Un 23enne per un anno avrebbe imposto la propria volontà nel condominio in cui risiede. E' accusato anche di lesioni personali

BRINDISI – Per un anno avrebbe imposto la propria volontà nel condominio in cui risiede in piazza Raffaello, al rione Sant’Elia, prevaricando nei confronti di alcuni vicini di casa. Nella giornata di ieri i carabinieri della compagnia di Brindisi hanno arrestato il 23enne Gianluca Volpe, già noto alle forze dell’ordine. Il giovane è stato prelevato dalla sua abitazione e condotto in carcere in esecuzione di un’ordinanza di custodia cautelare firmata dal gip del tribunale di Brindisi, Wilma Gilli, su richiesta della locale Procura. L’indagato deve rispondere dei reati di atti persecutori, lesioni personali e tentata estorsione.

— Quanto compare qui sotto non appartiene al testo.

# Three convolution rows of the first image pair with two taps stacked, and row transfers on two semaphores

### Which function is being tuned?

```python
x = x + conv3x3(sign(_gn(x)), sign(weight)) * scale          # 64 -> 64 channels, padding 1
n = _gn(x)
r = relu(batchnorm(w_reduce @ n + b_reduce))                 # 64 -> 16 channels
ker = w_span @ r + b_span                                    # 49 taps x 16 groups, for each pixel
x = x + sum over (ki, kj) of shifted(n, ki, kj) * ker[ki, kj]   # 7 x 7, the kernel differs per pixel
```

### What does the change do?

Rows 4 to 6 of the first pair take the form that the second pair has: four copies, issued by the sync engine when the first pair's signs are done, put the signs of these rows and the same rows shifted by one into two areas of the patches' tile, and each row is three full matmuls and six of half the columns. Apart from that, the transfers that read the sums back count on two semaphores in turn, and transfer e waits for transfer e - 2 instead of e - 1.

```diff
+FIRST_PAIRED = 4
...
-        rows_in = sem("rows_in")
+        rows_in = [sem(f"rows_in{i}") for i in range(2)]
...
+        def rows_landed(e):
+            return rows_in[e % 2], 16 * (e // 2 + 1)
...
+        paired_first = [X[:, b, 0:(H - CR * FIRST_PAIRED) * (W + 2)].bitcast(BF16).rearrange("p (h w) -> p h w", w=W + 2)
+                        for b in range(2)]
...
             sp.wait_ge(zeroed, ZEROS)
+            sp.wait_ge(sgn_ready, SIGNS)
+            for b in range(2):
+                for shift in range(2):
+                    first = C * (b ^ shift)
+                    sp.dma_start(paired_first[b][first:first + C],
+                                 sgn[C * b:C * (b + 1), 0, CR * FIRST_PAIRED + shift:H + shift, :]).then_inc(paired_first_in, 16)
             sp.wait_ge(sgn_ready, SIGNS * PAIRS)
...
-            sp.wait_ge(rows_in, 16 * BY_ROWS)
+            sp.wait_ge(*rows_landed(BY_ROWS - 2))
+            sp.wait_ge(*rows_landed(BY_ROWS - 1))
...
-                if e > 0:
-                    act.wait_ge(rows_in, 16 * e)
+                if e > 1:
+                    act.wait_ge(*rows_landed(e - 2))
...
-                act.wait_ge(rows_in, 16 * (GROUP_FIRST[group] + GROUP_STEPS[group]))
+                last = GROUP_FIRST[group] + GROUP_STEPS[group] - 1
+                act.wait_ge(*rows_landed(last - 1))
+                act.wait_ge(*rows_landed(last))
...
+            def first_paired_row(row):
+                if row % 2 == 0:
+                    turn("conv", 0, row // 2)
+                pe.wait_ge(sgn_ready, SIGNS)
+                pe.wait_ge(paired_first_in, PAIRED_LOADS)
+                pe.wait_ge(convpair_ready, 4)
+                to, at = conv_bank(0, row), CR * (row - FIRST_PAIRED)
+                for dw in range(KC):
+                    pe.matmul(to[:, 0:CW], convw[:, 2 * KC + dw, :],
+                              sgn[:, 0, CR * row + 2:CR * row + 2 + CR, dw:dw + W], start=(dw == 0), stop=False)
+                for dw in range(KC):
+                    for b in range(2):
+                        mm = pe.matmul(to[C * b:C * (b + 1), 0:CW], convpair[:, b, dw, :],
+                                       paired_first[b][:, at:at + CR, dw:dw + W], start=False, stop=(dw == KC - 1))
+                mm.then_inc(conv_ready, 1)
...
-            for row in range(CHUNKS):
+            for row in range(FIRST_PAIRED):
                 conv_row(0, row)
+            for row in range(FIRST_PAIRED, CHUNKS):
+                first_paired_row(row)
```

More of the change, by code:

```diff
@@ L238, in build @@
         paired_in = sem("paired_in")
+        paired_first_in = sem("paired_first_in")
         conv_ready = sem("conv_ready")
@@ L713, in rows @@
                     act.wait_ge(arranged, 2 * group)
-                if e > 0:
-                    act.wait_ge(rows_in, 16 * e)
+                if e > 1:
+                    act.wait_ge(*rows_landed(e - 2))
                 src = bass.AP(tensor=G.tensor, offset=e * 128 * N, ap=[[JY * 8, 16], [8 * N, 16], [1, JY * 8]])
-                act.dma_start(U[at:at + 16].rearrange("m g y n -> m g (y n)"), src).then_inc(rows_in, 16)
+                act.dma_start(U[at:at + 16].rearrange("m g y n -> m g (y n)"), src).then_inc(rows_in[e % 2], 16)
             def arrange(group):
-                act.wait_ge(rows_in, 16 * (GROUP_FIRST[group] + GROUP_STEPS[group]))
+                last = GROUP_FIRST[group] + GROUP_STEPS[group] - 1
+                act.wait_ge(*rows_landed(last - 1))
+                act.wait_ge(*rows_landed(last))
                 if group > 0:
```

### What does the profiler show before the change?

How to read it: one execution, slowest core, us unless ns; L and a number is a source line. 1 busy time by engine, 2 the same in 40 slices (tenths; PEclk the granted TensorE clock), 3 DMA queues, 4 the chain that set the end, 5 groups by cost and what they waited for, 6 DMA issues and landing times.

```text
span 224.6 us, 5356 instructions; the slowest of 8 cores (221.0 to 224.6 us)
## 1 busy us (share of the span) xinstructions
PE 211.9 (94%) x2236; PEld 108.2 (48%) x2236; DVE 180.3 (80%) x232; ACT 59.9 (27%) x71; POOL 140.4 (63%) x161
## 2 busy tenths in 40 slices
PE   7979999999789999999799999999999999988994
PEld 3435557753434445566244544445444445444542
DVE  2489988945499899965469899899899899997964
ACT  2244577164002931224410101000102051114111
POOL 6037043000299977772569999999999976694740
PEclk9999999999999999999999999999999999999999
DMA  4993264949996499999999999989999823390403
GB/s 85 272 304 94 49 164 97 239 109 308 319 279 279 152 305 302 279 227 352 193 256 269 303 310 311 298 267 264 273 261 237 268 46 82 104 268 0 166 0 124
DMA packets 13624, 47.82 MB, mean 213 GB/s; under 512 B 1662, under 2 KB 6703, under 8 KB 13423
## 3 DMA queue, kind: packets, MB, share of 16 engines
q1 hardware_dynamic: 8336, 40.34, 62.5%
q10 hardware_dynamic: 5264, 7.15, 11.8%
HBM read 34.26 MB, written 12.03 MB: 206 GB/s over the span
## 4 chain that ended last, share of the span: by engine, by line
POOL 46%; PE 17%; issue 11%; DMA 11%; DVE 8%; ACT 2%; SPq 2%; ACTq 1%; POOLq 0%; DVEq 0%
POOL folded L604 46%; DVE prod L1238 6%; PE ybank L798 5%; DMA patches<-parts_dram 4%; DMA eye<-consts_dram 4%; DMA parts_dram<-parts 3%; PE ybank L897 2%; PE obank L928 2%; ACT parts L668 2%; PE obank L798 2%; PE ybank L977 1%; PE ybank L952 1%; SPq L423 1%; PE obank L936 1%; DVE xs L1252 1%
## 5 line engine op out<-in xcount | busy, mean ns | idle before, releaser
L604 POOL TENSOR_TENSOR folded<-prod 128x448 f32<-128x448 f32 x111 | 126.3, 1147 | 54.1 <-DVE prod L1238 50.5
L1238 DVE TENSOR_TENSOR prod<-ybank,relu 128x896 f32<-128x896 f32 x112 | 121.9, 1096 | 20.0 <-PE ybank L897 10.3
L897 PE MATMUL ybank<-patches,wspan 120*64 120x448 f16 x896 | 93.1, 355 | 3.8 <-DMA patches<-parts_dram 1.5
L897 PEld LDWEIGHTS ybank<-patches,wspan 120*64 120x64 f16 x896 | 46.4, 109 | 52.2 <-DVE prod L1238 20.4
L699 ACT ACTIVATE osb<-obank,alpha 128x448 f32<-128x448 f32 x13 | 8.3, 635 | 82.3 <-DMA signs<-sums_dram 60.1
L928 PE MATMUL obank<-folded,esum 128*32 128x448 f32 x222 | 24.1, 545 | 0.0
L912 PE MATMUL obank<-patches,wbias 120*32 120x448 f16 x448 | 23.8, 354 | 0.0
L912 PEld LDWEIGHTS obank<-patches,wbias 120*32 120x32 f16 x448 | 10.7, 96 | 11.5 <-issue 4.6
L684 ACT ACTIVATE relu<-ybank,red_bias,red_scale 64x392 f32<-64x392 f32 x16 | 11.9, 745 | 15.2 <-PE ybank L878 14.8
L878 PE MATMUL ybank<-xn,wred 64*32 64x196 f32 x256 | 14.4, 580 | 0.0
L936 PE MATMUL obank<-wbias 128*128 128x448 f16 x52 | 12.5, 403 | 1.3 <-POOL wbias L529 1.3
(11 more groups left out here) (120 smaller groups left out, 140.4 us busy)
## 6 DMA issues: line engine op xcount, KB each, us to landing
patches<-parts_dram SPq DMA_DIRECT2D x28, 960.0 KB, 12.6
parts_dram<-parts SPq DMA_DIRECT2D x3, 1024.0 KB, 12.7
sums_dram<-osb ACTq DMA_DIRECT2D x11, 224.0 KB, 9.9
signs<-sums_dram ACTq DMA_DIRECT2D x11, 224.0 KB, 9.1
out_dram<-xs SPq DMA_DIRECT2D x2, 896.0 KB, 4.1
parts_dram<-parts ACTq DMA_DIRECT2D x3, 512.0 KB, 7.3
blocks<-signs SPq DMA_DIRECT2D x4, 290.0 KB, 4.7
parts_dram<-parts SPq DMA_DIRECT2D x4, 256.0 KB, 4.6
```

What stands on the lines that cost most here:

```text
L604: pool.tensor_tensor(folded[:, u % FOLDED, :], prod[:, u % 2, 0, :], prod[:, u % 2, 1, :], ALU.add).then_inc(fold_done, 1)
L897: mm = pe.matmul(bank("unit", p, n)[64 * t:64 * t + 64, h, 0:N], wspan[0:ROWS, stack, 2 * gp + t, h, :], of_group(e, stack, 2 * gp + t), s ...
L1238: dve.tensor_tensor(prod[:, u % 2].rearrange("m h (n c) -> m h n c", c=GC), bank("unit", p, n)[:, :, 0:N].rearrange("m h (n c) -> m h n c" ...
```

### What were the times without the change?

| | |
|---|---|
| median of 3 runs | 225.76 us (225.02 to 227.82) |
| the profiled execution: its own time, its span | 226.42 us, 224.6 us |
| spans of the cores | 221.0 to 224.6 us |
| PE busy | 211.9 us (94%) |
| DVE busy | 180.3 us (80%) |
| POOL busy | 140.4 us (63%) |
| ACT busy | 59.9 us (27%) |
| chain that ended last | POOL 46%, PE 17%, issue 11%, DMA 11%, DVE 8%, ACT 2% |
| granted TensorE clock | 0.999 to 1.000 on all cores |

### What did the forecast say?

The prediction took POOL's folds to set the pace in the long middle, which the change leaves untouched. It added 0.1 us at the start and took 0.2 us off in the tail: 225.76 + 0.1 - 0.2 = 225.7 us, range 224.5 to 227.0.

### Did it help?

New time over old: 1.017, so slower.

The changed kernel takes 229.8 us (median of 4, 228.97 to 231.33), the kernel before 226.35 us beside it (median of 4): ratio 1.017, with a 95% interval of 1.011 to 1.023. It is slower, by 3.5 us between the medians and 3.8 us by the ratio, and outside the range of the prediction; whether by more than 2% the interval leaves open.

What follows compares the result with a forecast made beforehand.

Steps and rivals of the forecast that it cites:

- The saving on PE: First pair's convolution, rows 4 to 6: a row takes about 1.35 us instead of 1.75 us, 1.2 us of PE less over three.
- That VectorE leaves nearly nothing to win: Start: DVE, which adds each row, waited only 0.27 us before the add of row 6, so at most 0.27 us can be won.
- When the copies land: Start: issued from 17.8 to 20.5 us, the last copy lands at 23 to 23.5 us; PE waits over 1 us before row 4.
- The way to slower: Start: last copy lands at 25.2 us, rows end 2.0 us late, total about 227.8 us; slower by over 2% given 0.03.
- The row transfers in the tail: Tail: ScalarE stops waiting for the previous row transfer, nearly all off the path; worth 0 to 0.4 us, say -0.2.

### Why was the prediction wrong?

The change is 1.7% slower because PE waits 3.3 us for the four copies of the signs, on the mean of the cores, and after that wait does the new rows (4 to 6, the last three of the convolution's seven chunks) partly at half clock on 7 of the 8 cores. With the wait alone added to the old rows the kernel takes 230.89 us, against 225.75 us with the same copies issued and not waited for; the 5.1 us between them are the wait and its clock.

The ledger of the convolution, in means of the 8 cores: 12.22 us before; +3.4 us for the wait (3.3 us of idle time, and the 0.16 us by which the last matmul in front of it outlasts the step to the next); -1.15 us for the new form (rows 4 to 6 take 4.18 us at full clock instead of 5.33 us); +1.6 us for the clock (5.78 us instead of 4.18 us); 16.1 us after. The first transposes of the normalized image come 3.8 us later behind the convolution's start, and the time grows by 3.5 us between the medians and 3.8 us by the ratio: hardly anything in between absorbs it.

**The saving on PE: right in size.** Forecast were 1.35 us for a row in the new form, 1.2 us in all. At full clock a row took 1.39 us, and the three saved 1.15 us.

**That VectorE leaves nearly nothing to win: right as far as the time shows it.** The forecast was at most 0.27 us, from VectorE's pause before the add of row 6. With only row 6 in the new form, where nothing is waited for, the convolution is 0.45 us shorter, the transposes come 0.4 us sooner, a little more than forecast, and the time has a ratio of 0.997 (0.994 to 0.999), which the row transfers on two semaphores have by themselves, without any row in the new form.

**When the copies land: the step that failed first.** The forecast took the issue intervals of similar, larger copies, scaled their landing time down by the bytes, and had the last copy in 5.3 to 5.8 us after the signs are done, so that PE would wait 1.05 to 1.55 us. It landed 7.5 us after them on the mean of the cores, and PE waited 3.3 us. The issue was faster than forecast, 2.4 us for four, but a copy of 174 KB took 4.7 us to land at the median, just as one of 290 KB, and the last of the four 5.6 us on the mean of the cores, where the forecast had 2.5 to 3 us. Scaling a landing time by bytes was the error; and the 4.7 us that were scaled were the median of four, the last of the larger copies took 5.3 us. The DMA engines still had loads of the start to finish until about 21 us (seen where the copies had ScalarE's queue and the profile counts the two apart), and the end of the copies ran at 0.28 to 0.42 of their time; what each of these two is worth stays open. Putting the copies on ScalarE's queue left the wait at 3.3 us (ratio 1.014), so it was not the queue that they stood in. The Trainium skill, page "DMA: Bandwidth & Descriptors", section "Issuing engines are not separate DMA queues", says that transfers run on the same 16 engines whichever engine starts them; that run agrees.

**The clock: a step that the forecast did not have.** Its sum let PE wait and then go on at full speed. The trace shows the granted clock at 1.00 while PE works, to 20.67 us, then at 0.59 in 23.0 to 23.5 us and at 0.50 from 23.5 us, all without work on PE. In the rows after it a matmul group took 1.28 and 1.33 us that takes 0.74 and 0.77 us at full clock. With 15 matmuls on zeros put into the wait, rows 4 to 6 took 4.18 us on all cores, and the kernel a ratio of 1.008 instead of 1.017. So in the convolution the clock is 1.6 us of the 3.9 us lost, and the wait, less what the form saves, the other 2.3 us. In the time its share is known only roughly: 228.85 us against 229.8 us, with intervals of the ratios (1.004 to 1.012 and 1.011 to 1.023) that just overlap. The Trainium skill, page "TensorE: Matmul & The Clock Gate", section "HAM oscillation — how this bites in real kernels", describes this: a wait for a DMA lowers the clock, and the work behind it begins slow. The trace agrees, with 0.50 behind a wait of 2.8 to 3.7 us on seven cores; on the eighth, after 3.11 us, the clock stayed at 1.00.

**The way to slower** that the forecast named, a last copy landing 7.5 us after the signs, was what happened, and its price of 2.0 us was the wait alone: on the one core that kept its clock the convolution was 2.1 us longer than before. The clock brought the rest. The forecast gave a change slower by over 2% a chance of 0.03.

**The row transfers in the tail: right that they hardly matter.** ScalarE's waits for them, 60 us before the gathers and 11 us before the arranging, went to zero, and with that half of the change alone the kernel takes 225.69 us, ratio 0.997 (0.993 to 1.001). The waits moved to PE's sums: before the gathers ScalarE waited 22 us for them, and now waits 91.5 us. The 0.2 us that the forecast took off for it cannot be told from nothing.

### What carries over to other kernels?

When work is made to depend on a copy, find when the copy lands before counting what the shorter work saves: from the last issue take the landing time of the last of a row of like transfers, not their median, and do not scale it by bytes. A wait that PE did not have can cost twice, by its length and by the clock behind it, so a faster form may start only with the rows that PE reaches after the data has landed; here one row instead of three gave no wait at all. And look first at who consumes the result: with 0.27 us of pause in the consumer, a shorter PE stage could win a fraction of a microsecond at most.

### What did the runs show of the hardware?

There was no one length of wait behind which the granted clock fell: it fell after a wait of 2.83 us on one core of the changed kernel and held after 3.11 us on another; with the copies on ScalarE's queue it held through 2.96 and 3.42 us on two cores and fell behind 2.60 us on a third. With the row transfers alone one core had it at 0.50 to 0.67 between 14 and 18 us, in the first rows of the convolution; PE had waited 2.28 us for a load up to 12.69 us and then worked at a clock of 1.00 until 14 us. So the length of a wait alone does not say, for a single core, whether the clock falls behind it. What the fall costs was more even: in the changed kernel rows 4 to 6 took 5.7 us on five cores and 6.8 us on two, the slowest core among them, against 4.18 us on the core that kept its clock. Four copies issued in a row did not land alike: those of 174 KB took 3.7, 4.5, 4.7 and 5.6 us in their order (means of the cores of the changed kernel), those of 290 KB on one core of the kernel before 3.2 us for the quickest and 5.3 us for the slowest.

Da quanto accertato dagli investigatori, il 23enne avrebbe messo in atto gravi condotte di sopraffazione e prevaricazione nei confronti di alcuni suoi vicini di casa. I reati sarebbero stati commessi “al fine – si legge in una nota della Procura di Brindisi - di imporre nel palazzo condominiale ove abita la propria volontà, in disprezzo di ogni regola e di tutti i diritti degli altri condomini”. L’arrestato è stato condotto presso la casa circondariale di Brindisi in via Appia. Lunedì prossimo sarà sottoposto a interrogatorio di garanzia.